--language_filter

Switch

--language_filter lang1 [lang2 lang3 ...]

Description

Creates a language filtered message table.

Argument and Default Value

lang1 is a two letter string identifier for the language we want to filter for. There is no default value.

Details

Uses the langid Python package. By default this will lowercase your messages before running through langid. To turn this off use --no_lower?.

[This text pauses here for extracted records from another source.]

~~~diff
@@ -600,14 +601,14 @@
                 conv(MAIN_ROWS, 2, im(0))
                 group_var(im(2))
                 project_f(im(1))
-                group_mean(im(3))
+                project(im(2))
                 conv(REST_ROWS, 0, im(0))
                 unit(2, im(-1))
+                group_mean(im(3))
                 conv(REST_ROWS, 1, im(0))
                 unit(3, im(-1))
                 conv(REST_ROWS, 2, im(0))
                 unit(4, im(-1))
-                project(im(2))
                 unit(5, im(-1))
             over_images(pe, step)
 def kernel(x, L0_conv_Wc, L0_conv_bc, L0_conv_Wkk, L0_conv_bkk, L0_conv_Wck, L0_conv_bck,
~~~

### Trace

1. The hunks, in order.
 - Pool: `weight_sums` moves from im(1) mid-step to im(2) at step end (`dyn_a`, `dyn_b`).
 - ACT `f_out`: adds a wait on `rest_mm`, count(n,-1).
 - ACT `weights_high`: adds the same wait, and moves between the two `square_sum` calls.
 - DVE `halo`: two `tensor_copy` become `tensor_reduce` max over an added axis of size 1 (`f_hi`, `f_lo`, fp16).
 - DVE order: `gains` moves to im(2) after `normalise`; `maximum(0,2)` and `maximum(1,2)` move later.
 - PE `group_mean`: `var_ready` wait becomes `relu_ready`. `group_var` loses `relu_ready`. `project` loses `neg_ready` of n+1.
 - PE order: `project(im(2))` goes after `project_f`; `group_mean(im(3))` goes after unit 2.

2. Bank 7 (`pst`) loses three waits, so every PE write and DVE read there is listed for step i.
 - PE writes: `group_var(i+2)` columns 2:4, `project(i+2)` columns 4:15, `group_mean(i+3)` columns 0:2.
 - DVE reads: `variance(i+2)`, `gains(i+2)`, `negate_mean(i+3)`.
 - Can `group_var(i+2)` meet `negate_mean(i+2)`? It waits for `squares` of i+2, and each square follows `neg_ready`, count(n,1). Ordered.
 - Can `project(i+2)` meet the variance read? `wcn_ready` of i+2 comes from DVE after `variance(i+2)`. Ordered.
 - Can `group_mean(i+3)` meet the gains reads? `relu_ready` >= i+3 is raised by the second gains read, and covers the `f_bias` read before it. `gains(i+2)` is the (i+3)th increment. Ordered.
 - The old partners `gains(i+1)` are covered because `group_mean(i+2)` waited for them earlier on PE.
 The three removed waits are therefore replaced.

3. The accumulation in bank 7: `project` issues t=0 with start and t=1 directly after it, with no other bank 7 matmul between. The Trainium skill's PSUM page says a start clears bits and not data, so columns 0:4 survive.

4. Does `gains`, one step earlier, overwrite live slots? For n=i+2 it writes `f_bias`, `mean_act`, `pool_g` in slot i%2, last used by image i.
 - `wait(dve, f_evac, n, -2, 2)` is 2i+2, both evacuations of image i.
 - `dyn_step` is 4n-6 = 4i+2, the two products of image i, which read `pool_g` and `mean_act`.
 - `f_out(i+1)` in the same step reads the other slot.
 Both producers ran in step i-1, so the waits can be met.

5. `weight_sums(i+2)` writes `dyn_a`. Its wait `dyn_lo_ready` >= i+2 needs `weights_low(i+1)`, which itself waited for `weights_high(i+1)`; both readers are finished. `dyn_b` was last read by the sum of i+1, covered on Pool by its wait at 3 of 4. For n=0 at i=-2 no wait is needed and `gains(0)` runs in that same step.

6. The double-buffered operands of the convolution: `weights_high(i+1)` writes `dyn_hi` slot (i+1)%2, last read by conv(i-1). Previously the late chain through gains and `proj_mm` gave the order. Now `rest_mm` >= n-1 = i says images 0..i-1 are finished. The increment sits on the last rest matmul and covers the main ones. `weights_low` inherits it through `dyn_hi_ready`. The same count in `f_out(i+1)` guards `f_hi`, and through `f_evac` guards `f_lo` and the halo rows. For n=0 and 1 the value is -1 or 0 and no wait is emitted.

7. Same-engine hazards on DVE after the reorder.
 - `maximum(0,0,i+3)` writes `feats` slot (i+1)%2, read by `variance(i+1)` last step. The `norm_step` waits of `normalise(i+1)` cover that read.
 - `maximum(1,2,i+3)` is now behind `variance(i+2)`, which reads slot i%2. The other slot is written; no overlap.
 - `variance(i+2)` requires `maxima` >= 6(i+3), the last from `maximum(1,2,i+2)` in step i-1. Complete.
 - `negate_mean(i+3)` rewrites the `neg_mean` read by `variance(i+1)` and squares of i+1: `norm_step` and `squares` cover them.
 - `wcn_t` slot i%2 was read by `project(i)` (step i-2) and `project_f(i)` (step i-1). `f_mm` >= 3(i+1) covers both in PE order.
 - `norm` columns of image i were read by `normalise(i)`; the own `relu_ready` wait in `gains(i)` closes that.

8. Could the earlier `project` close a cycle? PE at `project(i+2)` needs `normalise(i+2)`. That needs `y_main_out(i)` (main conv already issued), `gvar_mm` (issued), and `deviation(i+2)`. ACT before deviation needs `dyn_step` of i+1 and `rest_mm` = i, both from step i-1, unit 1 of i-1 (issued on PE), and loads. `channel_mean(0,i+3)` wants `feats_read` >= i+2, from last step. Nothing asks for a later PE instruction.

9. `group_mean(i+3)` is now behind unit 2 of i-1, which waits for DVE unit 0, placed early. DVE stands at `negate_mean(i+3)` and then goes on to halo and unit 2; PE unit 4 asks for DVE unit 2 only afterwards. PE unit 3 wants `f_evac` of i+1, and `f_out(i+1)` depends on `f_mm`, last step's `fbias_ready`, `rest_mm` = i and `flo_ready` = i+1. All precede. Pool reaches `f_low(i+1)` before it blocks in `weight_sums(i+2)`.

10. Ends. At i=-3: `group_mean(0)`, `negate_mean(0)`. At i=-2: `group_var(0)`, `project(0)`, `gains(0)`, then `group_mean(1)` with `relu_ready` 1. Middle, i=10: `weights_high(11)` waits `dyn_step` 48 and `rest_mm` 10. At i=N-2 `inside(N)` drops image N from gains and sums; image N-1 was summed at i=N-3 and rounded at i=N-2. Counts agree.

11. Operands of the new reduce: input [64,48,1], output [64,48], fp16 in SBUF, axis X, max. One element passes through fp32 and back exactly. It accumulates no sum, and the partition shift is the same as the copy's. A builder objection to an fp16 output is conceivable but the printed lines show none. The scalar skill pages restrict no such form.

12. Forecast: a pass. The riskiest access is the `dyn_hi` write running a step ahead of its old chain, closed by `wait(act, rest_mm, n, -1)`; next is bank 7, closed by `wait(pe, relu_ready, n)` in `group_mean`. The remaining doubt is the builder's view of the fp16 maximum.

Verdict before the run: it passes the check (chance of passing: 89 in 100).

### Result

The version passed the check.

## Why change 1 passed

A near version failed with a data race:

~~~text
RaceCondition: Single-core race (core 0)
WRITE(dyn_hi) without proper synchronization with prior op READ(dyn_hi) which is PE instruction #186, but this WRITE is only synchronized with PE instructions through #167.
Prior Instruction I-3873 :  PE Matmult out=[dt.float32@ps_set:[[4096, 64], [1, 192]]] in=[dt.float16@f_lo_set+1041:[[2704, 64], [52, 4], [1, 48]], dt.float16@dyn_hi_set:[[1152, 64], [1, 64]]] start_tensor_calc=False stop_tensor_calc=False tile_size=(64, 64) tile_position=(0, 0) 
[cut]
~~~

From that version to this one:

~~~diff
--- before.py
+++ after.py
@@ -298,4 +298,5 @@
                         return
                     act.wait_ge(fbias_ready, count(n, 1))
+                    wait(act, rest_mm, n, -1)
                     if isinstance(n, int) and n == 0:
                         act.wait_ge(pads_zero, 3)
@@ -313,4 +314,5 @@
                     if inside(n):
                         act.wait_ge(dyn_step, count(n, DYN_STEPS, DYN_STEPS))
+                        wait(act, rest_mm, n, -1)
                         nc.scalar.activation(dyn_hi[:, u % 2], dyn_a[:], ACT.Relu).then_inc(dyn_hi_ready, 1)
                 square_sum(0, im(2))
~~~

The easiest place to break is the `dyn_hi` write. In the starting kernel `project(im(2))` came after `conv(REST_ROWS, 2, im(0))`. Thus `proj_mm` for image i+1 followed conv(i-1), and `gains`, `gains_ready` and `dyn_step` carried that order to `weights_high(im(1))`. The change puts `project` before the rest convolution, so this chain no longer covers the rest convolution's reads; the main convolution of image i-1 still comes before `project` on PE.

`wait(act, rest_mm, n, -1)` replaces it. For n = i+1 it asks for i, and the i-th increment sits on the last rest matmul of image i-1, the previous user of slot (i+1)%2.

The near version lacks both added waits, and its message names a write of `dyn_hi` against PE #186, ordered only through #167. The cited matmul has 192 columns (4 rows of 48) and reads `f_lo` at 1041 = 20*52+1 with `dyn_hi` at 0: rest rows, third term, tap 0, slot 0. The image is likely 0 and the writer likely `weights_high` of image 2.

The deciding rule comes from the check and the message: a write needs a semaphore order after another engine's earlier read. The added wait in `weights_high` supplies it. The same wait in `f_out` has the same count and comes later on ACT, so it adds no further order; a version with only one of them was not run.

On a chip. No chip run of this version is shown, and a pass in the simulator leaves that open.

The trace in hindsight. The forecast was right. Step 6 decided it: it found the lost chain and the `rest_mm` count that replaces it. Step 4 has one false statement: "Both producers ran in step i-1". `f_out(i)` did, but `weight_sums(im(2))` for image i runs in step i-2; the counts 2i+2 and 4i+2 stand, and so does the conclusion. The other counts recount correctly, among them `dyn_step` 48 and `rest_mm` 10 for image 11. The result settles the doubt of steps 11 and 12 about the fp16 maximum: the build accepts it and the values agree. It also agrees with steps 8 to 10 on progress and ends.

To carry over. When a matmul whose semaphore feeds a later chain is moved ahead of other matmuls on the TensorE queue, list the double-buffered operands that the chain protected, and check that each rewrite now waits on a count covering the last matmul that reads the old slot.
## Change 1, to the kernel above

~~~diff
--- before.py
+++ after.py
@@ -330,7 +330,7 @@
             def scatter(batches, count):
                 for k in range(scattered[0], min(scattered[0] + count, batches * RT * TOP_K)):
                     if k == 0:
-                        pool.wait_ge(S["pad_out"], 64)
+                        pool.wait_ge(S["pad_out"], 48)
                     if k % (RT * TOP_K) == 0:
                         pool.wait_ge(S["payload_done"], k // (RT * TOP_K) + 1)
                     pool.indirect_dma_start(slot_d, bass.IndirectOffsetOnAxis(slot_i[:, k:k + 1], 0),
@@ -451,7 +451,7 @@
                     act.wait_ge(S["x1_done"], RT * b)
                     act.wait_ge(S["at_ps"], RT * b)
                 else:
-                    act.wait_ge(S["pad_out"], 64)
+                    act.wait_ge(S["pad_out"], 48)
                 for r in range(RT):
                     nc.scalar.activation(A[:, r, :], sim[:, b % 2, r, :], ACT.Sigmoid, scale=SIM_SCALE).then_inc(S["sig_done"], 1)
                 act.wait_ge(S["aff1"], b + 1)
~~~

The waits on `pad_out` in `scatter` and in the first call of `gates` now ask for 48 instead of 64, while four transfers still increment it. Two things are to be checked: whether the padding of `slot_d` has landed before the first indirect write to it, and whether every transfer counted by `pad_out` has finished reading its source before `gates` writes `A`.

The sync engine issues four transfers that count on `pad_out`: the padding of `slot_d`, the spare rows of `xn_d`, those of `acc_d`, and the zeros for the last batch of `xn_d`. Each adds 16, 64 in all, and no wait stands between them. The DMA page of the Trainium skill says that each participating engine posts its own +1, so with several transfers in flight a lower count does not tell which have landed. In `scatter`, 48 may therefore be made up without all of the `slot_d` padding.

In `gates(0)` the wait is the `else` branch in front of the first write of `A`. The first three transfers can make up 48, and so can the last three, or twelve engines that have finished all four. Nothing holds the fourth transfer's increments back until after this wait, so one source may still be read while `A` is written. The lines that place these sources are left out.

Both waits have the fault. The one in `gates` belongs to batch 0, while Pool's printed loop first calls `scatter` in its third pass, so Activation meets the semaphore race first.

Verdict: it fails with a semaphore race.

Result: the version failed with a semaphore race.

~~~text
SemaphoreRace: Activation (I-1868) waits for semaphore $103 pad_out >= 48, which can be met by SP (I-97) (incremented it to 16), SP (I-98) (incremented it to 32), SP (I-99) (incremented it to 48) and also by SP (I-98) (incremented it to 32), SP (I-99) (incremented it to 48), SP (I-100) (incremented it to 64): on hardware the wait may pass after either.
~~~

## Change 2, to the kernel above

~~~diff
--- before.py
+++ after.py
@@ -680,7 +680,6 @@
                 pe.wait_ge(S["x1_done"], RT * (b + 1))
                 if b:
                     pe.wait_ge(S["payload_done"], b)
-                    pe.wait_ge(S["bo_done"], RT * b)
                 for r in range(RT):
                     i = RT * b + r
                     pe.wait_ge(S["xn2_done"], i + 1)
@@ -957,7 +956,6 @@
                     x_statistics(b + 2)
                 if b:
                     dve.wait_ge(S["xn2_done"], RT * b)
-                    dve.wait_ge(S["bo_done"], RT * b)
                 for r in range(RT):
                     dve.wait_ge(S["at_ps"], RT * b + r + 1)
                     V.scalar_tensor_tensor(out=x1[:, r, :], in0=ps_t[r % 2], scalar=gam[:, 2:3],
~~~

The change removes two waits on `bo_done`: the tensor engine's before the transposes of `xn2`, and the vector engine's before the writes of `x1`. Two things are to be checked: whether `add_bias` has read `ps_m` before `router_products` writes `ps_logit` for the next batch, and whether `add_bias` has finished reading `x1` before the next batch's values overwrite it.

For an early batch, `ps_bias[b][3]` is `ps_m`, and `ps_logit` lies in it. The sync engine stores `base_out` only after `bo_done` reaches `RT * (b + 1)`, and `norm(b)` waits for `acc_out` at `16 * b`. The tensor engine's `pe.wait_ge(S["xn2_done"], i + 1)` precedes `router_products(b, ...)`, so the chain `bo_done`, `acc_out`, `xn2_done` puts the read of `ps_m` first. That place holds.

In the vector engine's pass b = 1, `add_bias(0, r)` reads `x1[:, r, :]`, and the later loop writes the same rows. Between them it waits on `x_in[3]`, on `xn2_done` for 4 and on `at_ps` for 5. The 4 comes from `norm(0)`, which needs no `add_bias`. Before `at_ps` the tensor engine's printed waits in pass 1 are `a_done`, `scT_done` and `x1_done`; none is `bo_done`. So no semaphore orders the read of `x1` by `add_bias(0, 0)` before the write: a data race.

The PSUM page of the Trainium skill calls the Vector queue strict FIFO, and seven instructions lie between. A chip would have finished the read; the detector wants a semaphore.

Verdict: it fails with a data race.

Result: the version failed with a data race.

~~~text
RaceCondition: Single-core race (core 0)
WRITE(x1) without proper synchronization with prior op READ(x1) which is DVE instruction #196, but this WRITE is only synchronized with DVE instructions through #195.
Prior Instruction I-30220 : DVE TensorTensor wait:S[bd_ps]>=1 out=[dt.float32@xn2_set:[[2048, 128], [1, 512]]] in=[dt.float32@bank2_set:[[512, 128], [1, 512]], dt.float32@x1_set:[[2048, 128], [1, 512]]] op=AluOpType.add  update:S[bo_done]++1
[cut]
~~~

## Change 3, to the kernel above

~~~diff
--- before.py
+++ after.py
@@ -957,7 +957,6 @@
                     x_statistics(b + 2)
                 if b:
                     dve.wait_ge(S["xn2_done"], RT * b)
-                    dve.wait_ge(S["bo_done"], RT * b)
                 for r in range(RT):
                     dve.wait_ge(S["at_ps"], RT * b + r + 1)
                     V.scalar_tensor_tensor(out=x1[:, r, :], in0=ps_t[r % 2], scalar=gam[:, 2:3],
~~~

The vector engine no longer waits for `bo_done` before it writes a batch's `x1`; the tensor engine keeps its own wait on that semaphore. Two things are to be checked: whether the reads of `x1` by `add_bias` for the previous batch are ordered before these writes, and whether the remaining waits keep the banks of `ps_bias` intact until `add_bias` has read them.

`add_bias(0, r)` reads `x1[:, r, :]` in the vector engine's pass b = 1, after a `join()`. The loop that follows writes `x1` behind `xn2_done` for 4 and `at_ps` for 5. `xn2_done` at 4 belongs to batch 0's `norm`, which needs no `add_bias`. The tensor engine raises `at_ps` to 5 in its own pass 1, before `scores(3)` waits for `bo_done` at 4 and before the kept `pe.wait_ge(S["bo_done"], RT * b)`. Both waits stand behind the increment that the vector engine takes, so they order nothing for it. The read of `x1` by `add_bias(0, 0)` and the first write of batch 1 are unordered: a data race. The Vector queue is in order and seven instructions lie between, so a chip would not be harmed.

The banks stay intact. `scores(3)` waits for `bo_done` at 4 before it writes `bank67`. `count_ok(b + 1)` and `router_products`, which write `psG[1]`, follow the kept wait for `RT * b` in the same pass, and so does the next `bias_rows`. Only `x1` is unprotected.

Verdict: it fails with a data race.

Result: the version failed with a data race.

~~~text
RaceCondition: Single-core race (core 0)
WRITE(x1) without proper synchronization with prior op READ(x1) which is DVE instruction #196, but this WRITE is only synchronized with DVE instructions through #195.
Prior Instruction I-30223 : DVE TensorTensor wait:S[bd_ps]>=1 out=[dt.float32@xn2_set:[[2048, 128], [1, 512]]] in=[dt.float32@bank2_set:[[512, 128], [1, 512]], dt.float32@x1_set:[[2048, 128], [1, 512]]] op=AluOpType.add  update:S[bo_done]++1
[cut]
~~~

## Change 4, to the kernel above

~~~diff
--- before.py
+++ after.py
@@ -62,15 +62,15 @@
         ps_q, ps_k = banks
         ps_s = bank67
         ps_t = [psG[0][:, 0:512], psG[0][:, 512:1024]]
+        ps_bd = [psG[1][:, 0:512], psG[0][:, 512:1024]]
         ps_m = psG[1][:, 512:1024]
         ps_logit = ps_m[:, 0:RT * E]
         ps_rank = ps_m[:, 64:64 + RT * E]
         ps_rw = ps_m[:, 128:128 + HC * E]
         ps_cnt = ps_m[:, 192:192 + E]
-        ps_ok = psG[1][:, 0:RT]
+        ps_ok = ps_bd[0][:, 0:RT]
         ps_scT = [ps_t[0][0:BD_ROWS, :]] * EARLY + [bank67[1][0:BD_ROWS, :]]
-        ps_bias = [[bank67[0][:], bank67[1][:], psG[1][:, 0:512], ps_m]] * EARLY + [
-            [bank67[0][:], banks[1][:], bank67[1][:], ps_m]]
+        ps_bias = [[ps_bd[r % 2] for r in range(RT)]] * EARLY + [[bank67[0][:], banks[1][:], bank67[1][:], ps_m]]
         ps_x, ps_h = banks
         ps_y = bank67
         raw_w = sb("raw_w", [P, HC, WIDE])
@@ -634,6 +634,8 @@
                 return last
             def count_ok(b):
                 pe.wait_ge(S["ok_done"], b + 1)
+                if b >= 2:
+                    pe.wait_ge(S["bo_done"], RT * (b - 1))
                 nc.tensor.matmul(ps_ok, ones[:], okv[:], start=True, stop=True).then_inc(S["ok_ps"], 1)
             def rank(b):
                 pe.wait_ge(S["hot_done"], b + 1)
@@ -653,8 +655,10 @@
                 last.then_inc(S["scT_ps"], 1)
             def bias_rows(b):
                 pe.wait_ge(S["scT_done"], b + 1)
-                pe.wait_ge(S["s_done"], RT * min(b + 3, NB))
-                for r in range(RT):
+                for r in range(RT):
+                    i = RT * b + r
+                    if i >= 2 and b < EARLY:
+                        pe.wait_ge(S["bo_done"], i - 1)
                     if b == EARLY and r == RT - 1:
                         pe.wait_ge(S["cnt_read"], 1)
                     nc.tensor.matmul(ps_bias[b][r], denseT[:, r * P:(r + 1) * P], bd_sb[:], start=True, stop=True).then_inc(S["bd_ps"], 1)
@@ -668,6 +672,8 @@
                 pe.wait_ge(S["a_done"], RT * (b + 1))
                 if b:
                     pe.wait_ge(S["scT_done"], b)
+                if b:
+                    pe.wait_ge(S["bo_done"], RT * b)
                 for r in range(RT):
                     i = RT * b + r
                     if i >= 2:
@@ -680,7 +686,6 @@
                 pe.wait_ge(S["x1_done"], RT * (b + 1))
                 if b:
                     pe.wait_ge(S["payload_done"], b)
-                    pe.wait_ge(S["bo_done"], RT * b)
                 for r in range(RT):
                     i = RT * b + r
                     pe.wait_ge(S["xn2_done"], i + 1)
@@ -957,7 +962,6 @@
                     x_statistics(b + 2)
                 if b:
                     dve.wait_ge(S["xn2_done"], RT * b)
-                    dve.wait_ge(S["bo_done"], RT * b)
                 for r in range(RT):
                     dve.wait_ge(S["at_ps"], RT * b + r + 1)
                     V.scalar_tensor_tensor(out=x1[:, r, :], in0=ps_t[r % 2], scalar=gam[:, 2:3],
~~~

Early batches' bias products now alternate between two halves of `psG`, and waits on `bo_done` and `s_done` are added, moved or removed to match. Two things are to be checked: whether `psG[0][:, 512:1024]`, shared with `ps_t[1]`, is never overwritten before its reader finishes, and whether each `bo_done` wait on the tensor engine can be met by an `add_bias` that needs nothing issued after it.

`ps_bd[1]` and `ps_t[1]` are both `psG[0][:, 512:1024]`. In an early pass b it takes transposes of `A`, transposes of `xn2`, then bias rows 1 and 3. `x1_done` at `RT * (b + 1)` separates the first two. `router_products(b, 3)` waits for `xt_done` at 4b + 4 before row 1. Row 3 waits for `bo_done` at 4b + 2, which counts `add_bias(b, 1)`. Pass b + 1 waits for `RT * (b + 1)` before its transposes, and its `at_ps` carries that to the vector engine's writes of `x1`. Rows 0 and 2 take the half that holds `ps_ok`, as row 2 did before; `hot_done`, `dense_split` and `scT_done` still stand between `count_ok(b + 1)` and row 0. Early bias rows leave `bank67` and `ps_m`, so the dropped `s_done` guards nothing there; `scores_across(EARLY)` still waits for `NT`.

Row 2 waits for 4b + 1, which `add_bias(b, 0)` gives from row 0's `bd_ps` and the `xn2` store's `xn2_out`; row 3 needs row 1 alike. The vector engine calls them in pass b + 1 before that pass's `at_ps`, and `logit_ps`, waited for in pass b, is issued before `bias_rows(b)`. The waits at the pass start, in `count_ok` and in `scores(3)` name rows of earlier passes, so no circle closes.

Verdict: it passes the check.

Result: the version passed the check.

langid is trained on the following languages: af, am, an, ar, as, az, be, bg, bn, br, bs, ca, cs, cy, da, de, dz, el, en, eo, es, et, eu, fa, fi, fo, fr, ga, gl, gu, he, hi, hr, ht, hu, hy, id, is, it, ja, jv, ka, kk, km, kn, ko, ku, ky, la, lb, lo, lt, lv, mg, mk, ml, mn, mr, ms, mt, nb, ne, nl, nn, no, oc, or, pa, pl, ps, pt, qu, ro, ru, rw, se, si, sk, sl, sq, sr, sv, sw, ta, te, th, tl, tr, ug, uk, ur, vi, vo, wa, xh, zh, zu.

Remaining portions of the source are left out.